North Yorkshire Police have seized two machetes, three samurai swords, two knuckledusters and a pistol in a drugs crackdown.
The force took part a national week of action between Monday 9 and Sunday 15 October to target county lines drug dealing.
It has seen 26 arrests and the seizure of £70,000 in cash, suspected drugs, weapons and mobile phones.
In York, officers executed a warrant at an address in York city centre and recovered a quantity of what is suspected to be a class-C drug and a Samurai sword.
A 55-year-old man was arrested on suspicion of possession with intent to supply a class-C drugs, and possession of an offensive weapon.
He was released without charge in relation to the weapon, but remains under investigation for drug offences.
In a separate operation, officers entered a York hotel and arrested two men in their 20s on suspicion of being concerned in the supply of a class-A drug.
One of the men, aged 22, was charged with six offences relating to the possession and supply of cocaine and heroin. He appeared at York Magistrates’ Court on 7 October and was sent for trial at a later date.
The other man was released on conditional bail.
Officers were on routine patrol on Rawdon Avenue in York when they suspected that two men were involved in the supply of drugs.
Two 20-year-old men were arrested on suspicion of being concerned in the supply of a Class-A drug. Both were interviewed and released on conditional bail.
Police in York executed four warrants following information received that the occupants were working together on drug supply.
Officers seized cash, drugs paraphernalia and phones.
A 22-year-old man was arrested on suspicion of possession with intent to supply a Class-B drug. A second man, also 22-years-old was arrested for possession of an offensive weapon, possession of a Class-B drug, being concerned in the supply of a class-B drugs. He was also released on bail.
Protect the young and vulnerable
Detective Chief Inspector Andrew Simpson, who led the week of activity for North Yorkshire Police, said: “Last week’s targeted activity demonstrates how we are working tirelessly to disrupt the supply of illegal drugs and protect the young and vulnerable in our communities who are exploited by them.
“It’s important to stress that this is just one week’s activity, and this type of disruption and safeguarding is taking place in communities across North Yorkshire all year round.
“As a force we are committed to cutting these County Lines and to protecting vulnerable people.

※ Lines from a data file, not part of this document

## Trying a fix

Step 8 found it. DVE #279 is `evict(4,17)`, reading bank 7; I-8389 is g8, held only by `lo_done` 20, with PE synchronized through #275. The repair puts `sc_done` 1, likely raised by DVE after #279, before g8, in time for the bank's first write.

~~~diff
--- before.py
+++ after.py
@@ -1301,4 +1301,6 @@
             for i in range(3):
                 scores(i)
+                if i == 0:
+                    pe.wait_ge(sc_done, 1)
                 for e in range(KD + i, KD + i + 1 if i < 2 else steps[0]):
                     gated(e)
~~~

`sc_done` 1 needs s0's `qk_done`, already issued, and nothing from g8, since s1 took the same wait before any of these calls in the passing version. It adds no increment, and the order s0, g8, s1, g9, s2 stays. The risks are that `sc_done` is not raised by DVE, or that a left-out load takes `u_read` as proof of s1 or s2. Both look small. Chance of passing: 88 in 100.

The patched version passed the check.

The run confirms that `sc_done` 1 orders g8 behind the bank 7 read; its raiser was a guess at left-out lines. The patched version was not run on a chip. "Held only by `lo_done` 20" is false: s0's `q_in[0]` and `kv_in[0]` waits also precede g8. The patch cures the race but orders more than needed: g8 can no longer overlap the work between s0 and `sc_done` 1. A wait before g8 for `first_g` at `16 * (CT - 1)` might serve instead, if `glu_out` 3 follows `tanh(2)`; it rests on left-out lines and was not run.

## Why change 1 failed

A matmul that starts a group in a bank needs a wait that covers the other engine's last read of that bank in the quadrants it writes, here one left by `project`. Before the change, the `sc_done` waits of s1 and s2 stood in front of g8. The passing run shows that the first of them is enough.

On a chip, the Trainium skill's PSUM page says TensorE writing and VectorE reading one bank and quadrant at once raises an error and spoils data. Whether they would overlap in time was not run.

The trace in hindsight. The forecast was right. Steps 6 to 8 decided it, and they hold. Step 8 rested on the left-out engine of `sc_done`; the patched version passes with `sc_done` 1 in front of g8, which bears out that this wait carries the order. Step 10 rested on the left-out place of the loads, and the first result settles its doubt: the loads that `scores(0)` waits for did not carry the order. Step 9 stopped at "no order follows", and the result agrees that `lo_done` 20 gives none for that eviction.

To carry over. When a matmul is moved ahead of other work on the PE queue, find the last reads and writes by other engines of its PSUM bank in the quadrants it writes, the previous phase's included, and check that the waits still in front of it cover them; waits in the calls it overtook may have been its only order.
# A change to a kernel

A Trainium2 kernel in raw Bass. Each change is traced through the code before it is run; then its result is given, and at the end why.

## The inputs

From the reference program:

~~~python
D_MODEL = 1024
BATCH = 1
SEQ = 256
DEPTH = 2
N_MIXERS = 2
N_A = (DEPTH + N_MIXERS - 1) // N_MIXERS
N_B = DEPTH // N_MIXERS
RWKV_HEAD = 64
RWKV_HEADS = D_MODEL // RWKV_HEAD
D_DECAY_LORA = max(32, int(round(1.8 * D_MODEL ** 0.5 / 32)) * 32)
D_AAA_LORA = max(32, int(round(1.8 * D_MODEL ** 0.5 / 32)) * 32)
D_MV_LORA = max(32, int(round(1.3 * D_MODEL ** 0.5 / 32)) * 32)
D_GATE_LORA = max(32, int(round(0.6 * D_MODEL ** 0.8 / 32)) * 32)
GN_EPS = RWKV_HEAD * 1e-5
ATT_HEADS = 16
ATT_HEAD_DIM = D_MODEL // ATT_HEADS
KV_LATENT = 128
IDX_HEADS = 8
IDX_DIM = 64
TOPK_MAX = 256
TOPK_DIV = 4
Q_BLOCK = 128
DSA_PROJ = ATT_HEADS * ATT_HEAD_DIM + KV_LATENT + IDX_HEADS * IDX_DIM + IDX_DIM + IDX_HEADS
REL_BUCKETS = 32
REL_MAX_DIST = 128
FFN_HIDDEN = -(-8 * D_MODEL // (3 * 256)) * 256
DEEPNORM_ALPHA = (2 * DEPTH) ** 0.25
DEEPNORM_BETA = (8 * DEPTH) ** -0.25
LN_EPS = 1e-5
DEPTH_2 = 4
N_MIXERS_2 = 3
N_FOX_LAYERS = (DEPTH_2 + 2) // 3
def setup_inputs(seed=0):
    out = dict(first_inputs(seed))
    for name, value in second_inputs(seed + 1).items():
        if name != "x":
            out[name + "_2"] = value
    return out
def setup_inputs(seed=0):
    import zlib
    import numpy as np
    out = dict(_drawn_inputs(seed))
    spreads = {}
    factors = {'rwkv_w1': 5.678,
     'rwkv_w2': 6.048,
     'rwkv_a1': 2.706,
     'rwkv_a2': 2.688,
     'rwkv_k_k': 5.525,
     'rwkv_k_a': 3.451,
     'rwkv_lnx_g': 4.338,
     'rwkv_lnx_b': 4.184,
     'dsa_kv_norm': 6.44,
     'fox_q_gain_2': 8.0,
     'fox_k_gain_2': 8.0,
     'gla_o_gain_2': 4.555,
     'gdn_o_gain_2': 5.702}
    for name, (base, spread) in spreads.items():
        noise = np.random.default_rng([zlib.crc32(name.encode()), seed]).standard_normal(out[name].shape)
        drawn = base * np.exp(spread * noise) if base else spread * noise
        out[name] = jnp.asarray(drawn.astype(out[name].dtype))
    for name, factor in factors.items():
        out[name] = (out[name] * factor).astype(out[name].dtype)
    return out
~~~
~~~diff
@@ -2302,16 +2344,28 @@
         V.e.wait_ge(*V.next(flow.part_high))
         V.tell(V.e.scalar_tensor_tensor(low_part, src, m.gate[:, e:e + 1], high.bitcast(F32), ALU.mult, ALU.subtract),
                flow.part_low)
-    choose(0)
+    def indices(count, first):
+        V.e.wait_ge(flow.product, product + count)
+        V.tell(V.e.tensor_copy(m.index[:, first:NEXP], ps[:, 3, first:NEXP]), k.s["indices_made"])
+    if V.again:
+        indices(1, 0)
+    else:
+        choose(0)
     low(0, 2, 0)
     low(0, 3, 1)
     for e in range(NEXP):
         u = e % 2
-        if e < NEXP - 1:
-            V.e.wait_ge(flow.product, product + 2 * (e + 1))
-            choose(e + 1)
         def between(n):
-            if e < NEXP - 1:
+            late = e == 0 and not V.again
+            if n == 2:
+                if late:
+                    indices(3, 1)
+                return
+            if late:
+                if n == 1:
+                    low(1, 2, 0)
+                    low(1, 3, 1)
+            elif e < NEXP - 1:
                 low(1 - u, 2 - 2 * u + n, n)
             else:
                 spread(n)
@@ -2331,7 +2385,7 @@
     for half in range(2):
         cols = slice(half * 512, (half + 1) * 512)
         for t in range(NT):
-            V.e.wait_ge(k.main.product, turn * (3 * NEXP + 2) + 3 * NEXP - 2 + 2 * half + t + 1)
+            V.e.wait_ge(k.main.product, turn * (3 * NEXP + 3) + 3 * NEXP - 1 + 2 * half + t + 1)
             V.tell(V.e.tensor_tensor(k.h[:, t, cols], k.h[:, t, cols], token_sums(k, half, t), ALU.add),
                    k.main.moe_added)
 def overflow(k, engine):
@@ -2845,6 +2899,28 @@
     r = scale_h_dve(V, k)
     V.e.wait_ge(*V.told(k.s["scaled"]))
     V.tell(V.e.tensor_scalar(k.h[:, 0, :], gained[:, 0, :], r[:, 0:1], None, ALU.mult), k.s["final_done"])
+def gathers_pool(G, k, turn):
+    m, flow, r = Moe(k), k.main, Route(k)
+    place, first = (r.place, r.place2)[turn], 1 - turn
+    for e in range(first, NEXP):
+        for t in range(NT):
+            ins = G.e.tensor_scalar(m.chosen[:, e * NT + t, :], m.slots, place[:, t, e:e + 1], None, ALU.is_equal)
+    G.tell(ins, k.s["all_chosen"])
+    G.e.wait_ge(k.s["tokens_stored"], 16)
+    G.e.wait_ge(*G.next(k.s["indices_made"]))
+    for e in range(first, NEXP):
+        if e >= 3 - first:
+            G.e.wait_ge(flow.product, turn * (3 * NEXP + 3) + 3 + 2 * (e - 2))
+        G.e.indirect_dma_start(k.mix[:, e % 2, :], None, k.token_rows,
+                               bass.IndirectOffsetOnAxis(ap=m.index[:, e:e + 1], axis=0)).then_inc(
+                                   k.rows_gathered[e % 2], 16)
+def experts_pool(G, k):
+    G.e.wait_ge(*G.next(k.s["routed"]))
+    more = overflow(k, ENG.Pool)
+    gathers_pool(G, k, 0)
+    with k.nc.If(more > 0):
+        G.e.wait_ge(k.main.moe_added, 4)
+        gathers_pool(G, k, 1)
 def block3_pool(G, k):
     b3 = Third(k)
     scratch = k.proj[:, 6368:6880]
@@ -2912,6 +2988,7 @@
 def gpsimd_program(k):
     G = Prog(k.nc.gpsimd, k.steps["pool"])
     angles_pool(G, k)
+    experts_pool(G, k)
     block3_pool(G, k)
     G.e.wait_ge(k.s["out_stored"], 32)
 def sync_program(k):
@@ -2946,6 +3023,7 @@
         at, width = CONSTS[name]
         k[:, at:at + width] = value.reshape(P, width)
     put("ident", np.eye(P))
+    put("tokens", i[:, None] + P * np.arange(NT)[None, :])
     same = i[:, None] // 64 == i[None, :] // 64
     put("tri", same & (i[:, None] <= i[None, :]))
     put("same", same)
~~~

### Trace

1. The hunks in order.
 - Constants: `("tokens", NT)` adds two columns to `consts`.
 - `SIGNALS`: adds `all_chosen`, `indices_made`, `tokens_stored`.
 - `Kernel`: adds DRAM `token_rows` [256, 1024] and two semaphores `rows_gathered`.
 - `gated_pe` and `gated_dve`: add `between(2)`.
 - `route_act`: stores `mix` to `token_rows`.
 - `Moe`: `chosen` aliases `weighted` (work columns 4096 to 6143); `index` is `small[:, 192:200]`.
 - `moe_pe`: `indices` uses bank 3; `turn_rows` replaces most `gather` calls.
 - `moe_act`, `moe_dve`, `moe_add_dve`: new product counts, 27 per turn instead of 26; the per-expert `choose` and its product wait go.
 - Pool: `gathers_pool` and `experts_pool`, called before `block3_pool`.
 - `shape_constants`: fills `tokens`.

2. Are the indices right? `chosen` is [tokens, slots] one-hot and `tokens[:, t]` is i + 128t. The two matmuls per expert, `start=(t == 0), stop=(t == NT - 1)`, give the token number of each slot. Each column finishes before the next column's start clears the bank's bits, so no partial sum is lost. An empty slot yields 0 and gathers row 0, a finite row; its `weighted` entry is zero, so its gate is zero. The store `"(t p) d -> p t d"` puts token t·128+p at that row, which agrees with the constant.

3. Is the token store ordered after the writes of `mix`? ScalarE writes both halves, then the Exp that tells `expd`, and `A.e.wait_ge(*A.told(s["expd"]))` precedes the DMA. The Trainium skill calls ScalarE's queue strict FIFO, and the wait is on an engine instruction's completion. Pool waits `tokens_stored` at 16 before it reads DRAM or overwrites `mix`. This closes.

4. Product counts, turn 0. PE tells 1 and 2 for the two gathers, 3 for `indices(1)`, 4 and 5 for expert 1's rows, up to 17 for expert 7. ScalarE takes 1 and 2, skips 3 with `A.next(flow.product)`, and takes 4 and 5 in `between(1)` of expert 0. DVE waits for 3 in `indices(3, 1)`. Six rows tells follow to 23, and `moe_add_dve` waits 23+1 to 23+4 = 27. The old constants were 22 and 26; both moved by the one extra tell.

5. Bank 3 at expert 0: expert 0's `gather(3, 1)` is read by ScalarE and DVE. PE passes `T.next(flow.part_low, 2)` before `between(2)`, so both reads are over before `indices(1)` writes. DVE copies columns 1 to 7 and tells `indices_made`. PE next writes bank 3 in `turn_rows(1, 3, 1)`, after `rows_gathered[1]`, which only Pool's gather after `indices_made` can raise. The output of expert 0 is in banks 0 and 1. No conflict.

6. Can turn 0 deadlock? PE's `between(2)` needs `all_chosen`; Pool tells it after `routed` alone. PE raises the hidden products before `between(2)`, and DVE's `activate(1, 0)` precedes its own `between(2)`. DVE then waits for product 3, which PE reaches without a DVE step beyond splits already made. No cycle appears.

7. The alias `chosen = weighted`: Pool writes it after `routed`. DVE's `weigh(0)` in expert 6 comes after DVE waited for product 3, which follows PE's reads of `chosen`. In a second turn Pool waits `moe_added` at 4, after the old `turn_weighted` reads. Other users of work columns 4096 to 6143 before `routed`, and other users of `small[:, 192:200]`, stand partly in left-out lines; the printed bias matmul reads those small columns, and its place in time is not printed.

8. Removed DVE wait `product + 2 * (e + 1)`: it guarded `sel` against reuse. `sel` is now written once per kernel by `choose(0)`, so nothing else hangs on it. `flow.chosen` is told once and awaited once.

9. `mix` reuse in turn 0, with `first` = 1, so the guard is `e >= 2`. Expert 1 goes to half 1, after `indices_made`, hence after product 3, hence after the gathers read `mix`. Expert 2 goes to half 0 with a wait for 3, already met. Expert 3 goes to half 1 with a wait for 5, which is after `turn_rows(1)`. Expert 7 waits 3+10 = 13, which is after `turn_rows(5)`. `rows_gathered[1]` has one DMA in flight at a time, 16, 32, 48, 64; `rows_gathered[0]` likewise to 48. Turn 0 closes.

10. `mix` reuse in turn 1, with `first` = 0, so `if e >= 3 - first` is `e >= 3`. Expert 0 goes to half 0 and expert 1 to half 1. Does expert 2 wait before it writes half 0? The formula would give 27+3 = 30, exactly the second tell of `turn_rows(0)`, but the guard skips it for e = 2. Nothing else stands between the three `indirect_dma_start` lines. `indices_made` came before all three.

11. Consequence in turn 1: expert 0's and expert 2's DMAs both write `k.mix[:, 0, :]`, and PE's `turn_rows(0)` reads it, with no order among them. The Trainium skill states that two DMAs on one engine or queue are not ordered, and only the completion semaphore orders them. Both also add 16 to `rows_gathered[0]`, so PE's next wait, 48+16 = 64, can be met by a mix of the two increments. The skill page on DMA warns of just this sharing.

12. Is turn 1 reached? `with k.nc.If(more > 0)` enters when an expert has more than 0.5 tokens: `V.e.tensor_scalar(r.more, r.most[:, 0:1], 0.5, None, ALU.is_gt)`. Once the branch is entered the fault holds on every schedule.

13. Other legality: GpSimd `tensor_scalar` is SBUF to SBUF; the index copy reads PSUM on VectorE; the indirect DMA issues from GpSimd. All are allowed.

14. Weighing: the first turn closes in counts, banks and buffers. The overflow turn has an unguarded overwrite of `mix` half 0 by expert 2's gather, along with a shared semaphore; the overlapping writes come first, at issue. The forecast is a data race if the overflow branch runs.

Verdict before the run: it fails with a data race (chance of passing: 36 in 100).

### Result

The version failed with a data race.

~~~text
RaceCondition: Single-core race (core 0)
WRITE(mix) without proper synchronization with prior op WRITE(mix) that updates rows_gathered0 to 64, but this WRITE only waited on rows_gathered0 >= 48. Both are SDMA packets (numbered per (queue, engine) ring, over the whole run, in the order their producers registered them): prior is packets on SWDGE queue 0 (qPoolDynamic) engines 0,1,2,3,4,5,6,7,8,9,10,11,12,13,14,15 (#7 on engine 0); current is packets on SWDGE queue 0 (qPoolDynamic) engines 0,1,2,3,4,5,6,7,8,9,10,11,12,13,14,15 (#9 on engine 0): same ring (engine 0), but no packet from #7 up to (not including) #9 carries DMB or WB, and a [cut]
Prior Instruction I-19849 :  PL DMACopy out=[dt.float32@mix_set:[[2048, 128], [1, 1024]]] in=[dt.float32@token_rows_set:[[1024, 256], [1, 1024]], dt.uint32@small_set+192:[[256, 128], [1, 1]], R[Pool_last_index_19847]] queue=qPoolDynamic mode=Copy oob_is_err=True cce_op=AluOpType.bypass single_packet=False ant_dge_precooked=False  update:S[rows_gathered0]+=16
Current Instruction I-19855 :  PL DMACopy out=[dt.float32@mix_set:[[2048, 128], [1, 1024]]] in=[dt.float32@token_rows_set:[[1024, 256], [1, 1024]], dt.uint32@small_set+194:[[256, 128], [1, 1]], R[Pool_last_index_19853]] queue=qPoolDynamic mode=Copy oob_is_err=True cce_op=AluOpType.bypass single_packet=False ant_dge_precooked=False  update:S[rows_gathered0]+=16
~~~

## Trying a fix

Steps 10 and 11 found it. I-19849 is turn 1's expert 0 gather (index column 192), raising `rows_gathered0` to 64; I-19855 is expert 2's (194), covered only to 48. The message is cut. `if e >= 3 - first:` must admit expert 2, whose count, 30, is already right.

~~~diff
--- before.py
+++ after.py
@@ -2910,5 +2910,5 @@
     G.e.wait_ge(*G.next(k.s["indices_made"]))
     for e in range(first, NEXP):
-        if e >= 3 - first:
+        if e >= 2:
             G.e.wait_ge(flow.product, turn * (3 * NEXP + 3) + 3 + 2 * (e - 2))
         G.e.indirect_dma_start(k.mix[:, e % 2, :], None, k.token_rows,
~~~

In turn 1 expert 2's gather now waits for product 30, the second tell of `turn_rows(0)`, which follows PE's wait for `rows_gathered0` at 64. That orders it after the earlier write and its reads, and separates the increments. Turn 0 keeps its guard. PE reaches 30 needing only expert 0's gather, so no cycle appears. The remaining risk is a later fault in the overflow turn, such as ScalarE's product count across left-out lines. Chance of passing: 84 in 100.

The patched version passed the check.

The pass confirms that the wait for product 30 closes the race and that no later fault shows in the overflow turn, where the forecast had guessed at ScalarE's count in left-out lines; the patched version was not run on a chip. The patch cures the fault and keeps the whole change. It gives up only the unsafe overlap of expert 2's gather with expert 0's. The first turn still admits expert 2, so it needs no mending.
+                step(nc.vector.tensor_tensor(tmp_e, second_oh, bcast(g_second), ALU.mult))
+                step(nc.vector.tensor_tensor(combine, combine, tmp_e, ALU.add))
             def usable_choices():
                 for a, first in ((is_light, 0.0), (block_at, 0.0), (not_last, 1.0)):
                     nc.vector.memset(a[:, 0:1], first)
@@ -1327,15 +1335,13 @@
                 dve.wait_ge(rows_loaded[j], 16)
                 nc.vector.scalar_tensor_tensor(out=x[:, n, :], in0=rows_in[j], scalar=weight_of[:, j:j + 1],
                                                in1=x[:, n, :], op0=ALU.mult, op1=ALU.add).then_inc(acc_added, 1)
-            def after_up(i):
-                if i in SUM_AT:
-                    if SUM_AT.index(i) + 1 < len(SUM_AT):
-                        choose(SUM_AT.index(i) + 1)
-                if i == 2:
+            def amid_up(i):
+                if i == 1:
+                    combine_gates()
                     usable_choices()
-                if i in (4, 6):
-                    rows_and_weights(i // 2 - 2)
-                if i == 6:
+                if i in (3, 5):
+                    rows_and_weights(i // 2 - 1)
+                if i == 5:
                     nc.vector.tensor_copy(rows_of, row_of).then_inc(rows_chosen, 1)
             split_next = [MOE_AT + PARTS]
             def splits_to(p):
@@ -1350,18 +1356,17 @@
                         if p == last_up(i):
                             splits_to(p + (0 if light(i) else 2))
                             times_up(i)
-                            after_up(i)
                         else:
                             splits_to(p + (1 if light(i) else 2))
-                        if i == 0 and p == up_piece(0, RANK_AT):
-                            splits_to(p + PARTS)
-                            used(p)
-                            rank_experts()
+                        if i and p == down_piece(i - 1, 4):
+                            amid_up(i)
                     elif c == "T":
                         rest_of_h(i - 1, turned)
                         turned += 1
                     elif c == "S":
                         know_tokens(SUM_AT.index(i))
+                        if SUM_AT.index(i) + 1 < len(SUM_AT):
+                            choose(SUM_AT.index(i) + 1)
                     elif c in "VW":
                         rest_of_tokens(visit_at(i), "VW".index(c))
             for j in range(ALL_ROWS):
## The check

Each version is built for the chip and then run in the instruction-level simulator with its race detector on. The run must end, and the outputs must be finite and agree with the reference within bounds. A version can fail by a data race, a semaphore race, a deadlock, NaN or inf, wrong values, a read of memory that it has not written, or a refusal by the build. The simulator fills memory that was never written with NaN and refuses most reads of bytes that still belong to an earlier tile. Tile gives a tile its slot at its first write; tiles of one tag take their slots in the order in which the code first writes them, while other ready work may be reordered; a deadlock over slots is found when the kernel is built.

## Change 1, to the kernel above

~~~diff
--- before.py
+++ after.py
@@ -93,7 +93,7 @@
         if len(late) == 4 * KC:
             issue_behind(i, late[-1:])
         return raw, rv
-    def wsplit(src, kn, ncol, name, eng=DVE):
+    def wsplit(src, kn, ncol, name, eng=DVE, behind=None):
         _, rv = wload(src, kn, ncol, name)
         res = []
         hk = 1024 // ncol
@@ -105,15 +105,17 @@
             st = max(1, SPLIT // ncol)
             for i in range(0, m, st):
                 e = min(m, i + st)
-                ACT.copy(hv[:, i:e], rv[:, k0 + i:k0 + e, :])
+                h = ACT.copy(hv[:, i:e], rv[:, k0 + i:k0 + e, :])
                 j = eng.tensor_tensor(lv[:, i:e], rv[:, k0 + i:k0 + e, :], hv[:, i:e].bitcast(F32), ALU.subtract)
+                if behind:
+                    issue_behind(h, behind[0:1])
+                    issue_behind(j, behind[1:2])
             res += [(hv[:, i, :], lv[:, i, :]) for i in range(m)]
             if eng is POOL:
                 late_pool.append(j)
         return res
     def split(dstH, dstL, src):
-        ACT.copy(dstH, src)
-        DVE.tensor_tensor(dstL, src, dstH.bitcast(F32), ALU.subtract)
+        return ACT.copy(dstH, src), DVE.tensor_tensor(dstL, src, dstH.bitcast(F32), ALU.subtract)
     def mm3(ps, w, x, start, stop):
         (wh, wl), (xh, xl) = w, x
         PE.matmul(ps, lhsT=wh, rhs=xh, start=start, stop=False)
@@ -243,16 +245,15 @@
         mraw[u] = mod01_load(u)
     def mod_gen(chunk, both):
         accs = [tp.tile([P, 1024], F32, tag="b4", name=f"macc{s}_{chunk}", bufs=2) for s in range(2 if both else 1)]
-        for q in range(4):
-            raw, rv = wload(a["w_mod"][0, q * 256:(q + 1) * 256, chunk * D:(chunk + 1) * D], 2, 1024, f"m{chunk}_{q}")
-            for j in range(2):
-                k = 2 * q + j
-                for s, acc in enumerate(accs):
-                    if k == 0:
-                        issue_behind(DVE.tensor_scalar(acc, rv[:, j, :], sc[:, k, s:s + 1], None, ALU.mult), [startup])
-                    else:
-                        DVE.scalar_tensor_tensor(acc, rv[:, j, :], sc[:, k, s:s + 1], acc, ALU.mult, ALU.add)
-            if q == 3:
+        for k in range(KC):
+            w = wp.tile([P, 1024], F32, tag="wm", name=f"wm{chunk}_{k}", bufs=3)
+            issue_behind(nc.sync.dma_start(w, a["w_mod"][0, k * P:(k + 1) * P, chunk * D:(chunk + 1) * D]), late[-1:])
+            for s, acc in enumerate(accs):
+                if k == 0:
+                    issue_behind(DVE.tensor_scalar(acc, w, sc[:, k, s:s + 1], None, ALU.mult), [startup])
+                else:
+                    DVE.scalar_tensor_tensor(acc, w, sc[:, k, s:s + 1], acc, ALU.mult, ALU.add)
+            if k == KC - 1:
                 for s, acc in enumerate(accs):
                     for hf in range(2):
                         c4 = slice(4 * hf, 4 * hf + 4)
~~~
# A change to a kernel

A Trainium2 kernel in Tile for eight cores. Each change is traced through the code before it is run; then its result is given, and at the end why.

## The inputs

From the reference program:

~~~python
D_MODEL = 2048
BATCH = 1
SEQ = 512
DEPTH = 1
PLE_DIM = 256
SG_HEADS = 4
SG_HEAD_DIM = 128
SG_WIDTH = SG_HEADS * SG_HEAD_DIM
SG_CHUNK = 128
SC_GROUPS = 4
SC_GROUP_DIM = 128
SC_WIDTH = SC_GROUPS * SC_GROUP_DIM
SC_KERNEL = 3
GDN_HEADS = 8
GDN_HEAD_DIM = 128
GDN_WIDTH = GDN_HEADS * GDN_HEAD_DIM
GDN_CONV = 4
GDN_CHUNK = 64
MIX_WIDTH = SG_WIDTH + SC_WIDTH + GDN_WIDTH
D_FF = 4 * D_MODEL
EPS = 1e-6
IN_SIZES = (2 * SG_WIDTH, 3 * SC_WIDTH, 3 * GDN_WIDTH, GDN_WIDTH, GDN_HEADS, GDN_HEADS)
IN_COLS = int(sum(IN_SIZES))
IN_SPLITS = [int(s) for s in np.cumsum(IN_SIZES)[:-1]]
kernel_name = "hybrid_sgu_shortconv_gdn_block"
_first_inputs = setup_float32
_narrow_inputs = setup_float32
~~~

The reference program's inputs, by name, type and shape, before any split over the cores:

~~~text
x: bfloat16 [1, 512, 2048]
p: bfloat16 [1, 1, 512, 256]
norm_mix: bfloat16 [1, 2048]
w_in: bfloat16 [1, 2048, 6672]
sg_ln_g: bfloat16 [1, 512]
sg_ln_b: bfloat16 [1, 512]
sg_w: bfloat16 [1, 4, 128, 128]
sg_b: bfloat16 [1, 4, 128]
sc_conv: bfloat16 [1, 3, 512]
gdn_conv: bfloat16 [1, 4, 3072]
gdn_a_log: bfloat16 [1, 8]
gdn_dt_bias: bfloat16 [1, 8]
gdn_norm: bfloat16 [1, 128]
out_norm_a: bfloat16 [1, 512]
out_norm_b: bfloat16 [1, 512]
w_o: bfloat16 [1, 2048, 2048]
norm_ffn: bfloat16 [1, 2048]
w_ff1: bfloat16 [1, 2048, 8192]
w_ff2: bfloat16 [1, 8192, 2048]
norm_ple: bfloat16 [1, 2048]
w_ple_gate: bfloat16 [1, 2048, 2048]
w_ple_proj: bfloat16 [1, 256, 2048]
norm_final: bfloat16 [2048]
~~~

But we cannot do this alone, our work with partners is important and we also need the support of the public.
“It’s vital that everyone who cares for or knows young and vulnerable people understands the issue and knows the warning signs.”
Yorkshire author Christina Gabbitas was commissioned by police to write a sequel story ‘Trapped in County Lines’.
She took part in talks alongside neighbourhood policing officers in several schools across the county.
“The story aims to educate children and young people on the dangers of becoming involved with county lines through the power of storytelling,” she said.
“Children and young people can sadly be victims of exploitation from organised crime groups. County Lines is a harsh reality of life, and in my opinion shouldn’t be sugar coated.”
County lines takes its name from the mobile phone lines used by dealers to communicate between towns and advertise drugs for sale. Vulnerable people – including children – are forced to deal drugs and they will often use local properties as a base for their activities; this is often acquired by force and referred to as ‘cuckooing’.
As part of the week of action, proactive safeguarding and welfare checks were conducted at hotels and bed and breakfasts where known vulnerable persons are living. In total officers safeguarded 73 people who are known or suspected as being vulnerable to county lines exploitation.